DupeRelink - Post processing the output of CPIPMain.py
to remove duplicate HTML files.¶
DupeRelink.py – Searches for HTML files that are the same, writes a single file into a common area and deletes all the others. Then re-links all the remaining HTML files that linked to the original files to link to the file in the common area. This is a space saving optimisation after CPIPMain.py has processed a directory of source files.
(CPIP36) $ python src/cpip/DupeRelink.py --help
usage: DupeRelink.py [-h] [-s SUBDIR] [-n] [-v] [-l LOGLEVEL] path
DupeRelink.py - Delete duplicate HTML files and relink them to save space. WARNING: This deletes in-place.

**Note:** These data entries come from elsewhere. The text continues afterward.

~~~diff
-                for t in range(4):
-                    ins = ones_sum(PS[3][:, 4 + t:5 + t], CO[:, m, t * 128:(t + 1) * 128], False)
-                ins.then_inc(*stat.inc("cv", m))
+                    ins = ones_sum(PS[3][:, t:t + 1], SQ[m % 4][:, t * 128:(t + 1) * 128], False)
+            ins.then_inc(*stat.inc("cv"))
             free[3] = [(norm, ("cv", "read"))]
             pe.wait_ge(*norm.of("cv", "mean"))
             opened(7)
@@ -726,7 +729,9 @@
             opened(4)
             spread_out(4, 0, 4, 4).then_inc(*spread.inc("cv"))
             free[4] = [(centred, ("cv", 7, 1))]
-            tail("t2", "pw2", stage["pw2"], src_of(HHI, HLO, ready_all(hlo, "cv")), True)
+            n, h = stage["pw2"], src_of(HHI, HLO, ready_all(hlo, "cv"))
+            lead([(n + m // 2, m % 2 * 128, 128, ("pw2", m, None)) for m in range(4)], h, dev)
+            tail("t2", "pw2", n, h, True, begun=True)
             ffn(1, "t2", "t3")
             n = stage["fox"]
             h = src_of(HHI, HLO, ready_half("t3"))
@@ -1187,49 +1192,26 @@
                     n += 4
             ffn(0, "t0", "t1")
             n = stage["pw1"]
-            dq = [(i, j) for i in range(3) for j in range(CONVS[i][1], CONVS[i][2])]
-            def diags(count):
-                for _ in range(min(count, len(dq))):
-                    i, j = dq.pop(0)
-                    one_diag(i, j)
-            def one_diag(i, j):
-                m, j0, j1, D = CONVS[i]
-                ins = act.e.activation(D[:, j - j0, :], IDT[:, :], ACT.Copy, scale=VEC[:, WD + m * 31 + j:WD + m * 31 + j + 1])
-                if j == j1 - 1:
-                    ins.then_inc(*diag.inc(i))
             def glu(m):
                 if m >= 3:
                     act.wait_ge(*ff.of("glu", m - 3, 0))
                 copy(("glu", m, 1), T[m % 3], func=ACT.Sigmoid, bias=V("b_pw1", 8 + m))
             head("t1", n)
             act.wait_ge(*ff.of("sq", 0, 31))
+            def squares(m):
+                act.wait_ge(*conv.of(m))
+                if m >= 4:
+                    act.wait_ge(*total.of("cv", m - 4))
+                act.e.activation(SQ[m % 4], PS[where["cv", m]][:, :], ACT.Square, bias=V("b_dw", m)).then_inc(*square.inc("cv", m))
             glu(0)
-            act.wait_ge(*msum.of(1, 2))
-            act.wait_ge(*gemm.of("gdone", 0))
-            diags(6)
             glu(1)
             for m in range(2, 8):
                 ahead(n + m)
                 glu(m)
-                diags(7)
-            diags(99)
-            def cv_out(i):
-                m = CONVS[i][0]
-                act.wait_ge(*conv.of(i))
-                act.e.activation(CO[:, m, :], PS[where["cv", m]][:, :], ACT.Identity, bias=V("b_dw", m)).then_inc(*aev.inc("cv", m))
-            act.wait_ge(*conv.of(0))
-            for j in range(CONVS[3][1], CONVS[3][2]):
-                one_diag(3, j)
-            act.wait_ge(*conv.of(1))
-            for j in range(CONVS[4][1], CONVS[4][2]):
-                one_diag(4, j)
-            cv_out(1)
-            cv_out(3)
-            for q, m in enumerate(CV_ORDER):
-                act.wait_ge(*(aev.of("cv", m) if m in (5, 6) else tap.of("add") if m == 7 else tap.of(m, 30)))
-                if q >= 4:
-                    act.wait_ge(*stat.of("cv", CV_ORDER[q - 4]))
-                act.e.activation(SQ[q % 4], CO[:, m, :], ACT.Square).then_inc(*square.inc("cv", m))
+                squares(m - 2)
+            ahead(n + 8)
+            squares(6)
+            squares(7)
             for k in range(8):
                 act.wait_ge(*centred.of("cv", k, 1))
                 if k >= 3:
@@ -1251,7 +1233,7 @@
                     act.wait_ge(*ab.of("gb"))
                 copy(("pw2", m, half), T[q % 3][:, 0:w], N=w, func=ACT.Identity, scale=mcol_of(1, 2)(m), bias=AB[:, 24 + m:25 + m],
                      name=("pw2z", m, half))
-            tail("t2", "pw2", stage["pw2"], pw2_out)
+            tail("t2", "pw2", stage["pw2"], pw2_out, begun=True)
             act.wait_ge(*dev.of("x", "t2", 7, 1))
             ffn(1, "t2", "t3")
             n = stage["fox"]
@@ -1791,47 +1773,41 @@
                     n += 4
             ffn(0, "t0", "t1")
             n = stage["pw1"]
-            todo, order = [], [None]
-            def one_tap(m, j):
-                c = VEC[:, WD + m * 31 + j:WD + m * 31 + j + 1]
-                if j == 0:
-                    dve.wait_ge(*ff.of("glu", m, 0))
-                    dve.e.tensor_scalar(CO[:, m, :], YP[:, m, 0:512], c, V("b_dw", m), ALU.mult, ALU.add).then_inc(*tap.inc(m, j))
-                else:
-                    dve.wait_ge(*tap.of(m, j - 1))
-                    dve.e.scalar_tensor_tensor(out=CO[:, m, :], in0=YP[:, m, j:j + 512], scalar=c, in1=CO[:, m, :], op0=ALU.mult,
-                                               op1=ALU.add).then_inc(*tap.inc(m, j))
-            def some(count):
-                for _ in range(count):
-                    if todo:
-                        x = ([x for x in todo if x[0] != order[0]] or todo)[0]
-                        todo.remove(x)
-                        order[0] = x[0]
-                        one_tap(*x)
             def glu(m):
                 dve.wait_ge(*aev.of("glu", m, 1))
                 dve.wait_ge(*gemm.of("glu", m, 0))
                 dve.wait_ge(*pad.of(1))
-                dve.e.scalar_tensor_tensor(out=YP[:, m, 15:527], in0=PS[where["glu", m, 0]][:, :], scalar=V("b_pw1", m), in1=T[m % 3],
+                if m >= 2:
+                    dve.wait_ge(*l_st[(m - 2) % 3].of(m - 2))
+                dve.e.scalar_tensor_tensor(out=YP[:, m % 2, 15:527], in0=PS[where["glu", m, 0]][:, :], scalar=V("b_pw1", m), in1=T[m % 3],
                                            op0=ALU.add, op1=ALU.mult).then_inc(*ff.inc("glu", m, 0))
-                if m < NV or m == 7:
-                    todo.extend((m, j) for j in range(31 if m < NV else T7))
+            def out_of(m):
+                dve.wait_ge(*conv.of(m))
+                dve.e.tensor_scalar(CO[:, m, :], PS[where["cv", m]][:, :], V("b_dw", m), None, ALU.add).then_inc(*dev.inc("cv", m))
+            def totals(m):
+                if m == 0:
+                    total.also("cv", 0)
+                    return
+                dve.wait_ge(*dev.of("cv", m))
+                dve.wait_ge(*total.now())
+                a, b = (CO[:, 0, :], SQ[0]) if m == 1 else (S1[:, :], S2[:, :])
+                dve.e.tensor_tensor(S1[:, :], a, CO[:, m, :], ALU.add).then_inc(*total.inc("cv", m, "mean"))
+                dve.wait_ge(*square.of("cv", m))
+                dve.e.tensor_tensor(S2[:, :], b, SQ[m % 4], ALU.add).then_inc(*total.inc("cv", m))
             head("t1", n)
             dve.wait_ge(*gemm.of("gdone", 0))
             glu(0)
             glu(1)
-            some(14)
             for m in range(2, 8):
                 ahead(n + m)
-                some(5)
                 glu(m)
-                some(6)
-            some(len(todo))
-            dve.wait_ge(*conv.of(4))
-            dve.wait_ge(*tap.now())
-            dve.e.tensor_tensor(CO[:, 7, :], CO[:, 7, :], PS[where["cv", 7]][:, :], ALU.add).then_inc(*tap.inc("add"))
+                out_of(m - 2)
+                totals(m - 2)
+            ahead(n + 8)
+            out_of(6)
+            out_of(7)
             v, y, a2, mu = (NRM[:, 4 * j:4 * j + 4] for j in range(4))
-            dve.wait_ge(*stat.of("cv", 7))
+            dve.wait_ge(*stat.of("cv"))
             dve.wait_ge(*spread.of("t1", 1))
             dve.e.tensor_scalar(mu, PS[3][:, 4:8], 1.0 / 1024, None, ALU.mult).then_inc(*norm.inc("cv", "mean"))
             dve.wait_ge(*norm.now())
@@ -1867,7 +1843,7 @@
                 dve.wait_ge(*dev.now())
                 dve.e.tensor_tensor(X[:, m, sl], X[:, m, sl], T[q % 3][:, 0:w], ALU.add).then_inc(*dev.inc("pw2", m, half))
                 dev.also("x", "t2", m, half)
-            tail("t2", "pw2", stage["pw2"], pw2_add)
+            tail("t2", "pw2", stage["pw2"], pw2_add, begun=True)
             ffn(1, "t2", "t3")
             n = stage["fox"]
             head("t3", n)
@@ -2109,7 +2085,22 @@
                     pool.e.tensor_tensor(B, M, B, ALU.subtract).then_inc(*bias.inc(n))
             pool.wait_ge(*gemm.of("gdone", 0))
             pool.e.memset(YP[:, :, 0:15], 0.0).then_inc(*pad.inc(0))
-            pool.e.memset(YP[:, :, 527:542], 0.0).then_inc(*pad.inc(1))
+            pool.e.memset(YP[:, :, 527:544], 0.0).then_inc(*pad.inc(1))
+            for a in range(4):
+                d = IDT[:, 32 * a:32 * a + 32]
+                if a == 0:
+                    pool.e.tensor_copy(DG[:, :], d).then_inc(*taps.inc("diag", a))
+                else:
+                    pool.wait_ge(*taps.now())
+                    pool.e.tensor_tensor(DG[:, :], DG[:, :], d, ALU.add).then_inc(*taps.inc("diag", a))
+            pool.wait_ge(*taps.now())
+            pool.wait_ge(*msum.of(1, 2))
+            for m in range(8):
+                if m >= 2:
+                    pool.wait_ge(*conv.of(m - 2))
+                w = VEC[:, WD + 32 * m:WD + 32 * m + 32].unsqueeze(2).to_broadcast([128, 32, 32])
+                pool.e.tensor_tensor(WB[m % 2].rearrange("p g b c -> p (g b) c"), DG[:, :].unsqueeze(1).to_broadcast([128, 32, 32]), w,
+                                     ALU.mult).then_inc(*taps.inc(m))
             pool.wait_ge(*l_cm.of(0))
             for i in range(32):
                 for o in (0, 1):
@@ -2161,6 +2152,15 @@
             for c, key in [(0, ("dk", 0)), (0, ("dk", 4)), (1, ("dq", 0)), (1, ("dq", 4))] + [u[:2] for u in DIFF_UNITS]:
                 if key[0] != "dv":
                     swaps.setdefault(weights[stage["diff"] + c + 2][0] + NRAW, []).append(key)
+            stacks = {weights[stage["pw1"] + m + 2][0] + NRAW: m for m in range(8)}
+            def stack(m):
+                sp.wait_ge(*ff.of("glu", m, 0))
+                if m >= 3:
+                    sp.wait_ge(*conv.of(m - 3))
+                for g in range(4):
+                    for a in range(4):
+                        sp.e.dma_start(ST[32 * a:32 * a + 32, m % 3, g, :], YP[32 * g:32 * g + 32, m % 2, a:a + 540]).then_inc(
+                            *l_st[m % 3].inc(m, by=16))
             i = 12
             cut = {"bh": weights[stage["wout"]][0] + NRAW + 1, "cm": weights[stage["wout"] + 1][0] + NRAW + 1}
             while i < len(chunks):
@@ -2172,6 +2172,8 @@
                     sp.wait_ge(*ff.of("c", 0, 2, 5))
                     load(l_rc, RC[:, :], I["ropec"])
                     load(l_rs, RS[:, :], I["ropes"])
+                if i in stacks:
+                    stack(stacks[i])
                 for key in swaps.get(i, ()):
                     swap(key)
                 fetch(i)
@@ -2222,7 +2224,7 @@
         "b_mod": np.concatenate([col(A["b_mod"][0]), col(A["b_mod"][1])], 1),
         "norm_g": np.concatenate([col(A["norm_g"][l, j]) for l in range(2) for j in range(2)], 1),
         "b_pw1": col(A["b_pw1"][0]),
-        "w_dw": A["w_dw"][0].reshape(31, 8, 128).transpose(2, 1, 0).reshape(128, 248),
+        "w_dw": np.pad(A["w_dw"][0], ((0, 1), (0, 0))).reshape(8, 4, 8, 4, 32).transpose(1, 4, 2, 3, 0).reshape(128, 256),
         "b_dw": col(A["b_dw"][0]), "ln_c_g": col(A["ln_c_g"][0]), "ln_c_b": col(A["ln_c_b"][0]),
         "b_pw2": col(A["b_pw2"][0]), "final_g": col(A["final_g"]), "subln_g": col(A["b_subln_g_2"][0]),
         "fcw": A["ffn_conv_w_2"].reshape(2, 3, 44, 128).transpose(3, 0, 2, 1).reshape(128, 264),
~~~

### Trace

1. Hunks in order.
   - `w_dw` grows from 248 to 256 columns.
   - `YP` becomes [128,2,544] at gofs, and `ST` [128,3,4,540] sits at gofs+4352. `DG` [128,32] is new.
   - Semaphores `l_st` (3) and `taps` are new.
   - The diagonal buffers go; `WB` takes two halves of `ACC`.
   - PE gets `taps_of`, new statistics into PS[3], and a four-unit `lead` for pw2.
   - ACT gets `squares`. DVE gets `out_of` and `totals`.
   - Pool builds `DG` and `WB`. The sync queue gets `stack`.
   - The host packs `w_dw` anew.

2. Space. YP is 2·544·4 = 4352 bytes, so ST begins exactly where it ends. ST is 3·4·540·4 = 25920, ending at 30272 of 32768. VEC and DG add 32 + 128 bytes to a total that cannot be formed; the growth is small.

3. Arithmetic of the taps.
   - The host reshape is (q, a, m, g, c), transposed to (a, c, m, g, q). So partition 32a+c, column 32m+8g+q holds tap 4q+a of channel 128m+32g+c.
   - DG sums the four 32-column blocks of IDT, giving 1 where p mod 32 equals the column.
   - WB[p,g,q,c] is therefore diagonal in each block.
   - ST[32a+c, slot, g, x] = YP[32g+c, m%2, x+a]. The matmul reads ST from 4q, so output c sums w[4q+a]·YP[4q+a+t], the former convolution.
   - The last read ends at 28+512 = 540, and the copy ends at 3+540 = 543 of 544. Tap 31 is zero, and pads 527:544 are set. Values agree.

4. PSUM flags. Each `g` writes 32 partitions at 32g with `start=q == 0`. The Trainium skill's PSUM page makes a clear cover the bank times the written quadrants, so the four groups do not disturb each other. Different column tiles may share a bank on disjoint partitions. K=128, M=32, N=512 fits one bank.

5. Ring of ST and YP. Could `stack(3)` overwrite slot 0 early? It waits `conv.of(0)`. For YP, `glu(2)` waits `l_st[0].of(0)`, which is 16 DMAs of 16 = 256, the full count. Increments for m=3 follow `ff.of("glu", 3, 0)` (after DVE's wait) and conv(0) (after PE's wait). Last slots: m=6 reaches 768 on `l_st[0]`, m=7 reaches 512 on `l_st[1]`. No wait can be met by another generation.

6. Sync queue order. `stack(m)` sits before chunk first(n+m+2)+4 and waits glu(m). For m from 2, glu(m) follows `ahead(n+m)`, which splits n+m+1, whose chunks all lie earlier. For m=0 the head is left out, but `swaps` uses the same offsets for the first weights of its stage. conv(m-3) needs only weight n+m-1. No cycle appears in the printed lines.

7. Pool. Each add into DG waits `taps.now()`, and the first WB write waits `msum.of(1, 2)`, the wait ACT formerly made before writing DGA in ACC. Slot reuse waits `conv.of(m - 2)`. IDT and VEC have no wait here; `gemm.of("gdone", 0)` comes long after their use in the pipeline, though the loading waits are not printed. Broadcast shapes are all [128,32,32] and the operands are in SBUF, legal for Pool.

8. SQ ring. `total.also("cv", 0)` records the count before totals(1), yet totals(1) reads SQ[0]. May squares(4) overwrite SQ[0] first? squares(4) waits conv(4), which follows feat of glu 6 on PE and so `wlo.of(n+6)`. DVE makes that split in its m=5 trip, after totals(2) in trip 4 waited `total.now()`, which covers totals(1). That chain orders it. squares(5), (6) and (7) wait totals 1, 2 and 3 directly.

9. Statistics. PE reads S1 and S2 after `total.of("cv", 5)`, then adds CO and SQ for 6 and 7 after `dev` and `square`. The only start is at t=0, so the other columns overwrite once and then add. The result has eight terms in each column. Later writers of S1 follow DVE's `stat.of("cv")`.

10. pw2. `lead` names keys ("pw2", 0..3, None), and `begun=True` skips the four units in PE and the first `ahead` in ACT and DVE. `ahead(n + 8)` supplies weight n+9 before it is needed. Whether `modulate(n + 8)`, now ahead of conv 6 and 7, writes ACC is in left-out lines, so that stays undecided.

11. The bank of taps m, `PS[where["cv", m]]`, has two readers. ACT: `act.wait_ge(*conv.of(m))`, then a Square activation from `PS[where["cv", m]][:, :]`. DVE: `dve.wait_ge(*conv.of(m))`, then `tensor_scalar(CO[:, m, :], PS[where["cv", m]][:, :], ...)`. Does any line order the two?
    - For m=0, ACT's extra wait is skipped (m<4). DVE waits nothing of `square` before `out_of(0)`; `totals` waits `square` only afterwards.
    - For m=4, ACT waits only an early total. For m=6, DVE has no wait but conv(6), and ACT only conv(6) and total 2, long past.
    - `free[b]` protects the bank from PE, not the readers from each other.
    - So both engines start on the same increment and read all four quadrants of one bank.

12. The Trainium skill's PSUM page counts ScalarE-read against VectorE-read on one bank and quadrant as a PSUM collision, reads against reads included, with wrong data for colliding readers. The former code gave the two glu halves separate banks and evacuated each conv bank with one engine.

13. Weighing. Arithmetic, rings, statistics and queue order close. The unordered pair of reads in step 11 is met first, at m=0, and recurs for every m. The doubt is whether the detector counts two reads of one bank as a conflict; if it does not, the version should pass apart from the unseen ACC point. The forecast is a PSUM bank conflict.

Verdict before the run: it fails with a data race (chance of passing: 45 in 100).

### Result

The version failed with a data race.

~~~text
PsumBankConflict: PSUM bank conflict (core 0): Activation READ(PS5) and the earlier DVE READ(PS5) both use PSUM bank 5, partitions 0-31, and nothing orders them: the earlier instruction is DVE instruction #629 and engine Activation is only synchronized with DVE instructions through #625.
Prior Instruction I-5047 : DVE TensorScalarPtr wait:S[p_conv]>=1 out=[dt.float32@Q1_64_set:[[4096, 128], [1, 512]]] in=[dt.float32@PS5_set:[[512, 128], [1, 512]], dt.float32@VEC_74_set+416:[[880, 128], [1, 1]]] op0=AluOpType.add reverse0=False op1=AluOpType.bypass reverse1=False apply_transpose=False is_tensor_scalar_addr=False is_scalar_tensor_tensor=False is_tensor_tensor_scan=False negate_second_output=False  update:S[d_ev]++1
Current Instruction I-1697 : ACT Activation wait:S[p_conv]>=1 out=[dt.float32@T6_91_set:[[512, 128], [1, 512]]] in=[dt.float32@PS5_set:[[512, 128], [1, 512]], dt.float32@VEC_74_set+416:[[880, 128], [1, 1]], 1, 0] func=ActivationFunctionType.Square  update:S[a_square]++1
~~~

Created by Paul Ross on 2017-09-26.
Copyright 2017. All rights reserved.
Licensed under GPL 2.0
USAGE
positional arguments:
path Path to source directory. WARNING: This will be
rewritten in-place.
optional arguments:
-h, --help show this help message and exit
-s SUBDIR, --subdir SUBDIR
Sub-directory for writing the common files. [default:
_common_html]
-n, --nervous Nervous mode, don't do anything but report what would
be done. Use -l20 to see detailed result. [default:
False]
-v, --verbose Verbose, lists duplicate files and sizes. [default:
False]
-l LOGLEVEL, --loglevel LOGLEVEL
Log Level (debug=10, info=20, warning=30, error=40,
critical=50) [default: 30]
-
cpip.DupeRelink.
_copy_delete_duplicates_fix_links
(hash_result, common_dir, nervous_mode, len_root_dir)¶ Copy a single file that is duplicated to the common area, rewrite the links in that copy to the original location then delete all duplicates.
-
cpip.DupeRelink.
_get_hash_result
(dir_path, file_glob)¶ Returns a dict of {hash : [file_path, ...], ...} from a root directory.
-
cpip.DupeRelink.
_prepare_to_process
(root_dir, file_glob)¶ Create a dict {hash : [file_paths, ...], ...} for duplicated files
-
cpip.DupeRelink.
_prune_hash_result
(hash_result)¶ Prunes a dict of {hash : [file_path, ...], ...} to just those entries that have >1 file_path.
-
cpip.DupeRelink.
_replace_in_file
(fpath, text_find, text_repl, nervous_mode, len_root_dir)¶ Reads the contents of the file at fpath, replaces text_from with text_repl and writes it back out to the same fpath.
-
cpip.DupeRelink.
_rewrite_links_where_files_deleted
(root_dir, sub_dir_for_common_files, nervous_mode, hash_result, len_root_dir)¶ In the directories where we have deleted files rewrite the links to the common directory.
-
cpip.DupeRelink.
main
()¶ Delete and relink common files.
-
cpip.DupeRelink.
process
(root_dir, sub_dir_for_common_files='_common_html', file_glob='*.html', nervous_mode=False, verbose=False)¶ Process a directory in-place by making a single copy of common files, deleting the rest and fixing the links.